The boundary between the epidermis and dermis is histologically conspicuous and usually wavy. The upward waves are fingerlike extensions of the dermis called dermal papillae and the downward epidermal waves between the papillae are called epidermal ridges. The dermal and epidermal boundaries thus interlock like corrugated cardboard, an arrangement that resists slippage of the epidermis across the dermis. If you look closely at your hand and wrist, you will see delicate furrows that divide the skin into tiny rectangular to rhomboidal areas. The dermal papillae produce the raised areas between the furrows. On the fingertips, this wavy boundary forms the friction ridges that produce fingerprints. In highly sensitive areas such as the lips and genitals, exceptionally tall dermal papillae allow blood capillaries and nerve fibers to reach close to the surface. This imparts a redder color and more sensitivity to touch in such areas.

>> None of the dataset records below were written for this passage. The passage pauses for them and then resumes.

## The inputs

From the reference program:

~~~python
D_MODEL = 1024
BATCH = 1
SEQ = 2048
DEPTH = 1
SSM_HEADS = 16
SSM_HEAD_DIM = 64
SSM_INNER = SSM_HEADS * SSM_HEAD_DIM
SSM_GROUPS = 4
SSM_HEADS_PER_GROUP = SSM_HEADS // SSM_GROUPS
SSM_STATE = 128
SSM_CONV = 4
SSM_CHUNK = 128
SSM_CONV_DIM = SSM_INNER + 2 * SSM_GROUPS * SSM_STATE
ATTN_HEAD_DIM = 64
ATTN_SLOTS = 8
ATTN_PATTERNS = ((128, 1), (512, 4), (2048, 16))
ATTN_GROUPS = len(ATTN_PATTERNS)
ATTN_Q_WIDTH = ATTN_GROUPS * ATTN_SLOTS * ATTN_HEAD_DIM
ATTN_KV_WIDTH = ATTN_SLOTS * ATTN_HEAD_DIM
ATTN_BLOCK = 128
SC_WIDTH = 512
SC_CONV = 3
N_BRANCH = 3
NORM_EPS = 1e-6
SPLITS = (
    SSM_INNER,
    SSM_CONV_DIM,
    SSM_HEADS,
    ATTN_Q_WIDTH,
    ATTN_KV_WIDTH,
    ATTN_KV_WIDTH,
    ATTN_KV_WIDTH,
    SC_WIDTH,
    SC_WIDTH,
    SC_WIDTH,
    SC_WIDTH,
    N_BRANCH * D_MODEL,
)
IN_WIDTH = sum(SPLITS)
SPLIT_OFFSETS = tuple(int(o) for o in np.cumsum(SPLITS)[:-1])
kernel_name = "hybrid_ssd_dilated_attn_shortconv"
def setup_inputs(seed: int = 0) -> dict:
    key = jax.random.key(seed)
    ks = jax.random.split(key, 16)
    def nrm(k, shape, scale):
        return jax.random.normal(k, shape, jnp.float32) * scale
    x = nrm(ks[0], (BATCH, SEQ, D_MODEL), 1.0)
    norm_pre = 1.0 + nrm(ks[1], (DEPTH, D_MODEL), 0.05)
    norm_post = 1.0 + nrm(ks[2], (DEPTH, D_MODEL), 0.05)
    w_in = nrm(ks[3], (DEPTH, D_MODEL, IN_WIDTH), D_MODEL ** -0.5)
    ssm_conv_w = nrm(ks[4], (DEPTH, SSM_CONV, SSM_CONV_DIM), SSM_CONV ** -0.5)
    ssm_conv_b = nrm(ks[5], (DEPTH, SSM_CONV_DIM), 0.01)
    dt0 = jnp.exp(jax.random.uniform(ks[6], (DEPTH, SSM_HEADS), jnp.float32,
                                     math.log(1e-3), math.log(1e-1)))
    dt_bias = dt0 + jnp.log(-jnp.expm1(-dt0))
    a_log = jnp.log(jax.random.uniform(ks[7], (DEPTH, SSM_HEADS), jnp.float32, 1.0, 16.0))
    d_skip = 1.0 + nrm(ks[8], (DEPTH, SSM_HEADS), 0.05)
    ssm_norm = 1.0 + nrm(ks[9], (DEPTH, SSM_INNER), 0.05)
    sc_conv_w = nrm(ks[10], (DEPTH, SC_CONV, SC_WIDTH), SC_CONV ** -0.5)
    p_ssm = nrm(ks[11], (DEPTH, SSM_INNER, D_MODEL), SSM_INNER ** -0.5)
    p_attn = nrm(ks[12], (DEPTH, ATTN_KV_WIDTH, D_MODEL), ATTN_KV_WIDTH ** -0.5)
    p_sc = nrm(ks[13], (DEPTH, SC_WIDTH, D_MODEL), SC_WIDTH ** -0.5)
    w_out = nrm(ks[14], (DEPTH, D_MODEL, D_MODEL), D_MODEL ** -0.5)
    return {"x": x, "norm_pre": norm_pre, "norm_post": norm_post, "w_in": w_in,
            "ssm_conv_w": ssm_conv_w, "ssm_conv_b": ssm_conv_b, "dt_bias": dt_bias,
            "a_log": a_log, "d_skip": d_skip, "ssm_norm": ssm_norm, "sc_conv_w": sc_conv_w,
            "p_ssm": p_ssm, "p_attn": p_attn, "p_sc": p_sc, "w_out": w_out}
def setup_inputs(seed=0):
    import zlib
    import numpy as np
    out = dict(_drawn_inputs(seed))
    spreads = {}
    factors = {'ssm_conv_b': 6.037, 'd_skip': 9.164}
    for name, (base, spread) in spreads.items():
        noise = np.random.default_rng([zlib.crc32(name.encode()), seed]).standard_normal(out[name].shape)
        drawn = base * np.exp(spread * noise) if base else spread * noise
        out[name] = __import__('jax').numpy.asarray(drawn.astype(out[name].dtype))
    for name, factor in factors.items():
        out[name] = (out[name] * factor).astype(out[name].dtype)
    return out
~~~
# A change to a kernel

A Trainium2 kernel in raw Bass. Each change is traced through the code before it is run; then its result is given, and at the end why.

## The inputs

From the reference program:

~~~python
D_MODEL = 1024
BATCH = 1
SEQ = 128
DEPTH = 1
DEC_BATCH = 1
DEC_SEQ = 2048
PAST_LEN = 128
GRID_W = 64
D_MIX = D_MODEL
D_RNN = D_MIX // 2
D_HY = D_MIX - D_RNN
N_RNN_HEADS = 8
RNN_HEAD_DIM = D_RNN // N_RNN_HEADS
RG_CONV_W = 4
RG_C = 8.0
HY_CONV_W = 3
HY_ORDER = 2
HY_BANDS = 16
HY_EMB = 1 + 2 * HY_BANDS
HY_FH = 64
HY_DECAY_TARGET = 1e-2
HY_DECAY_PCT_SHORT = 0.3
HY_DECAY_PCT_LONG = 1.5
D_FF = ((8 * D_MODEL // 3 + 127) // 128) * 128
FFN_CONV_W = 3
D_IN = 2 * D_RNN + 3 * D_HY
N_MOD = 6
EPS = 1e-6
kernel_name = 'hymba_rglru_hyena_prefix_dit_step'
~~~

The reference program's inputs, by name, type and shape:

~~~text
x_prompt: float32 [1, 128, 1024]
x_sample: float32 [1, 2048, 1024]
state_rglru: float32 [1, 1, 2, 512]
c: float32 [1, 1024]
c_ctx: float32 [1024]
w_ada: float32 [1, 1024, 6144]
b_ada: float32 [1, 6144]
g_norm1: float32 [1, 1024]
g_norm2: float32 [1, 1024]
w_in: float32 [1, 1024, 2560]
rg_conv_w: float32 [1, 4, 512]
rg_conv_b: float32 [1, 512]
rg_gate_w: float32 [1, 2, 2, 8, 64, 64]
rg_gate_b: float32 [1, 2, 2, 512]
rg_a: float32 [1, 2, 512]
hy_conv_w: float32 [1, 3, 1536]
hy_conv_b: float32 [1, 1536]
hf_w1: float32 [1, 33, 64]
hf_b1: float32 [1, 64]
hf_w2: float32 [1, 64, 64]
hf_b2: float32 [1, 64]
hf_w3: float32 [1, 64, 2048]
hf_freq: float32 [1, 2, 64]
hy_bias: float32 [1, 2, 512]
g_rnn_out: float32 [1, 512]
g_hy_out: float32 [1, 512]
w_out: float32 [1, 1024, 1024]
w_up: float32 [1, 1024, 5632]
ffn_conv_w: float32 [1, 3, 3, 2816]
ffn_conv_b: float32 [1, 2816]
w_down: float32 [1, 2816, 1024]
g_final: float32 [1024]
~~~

There are two zones of dermis called the papillary and reticular layers:

1. The papillary layer is a thin zone of areolar tissue in and near the dermal papillae. This loosely organized tissue allows for mobility of leukocytes and other defenses against organisms introduced through breaks in the epidermis. This layer is especially rich in small blood vessels. The reticular layer of the dermis is deeper and much thicker. It consists of dense irregular connective tissue. The boundary between the papillary and reticular layers is often vague.
2. In the reticular layer, the collagen forms thicker bundles with less room for ground substance, and there are often small clusters of adipocytes. Stretching of the skin in obesity and pregnancy can tear the collagen fibers and produce striae or stretch marks. These occur especially in areas most stretched by weight gain: the thighs, buttocks, abdomen, and breasts.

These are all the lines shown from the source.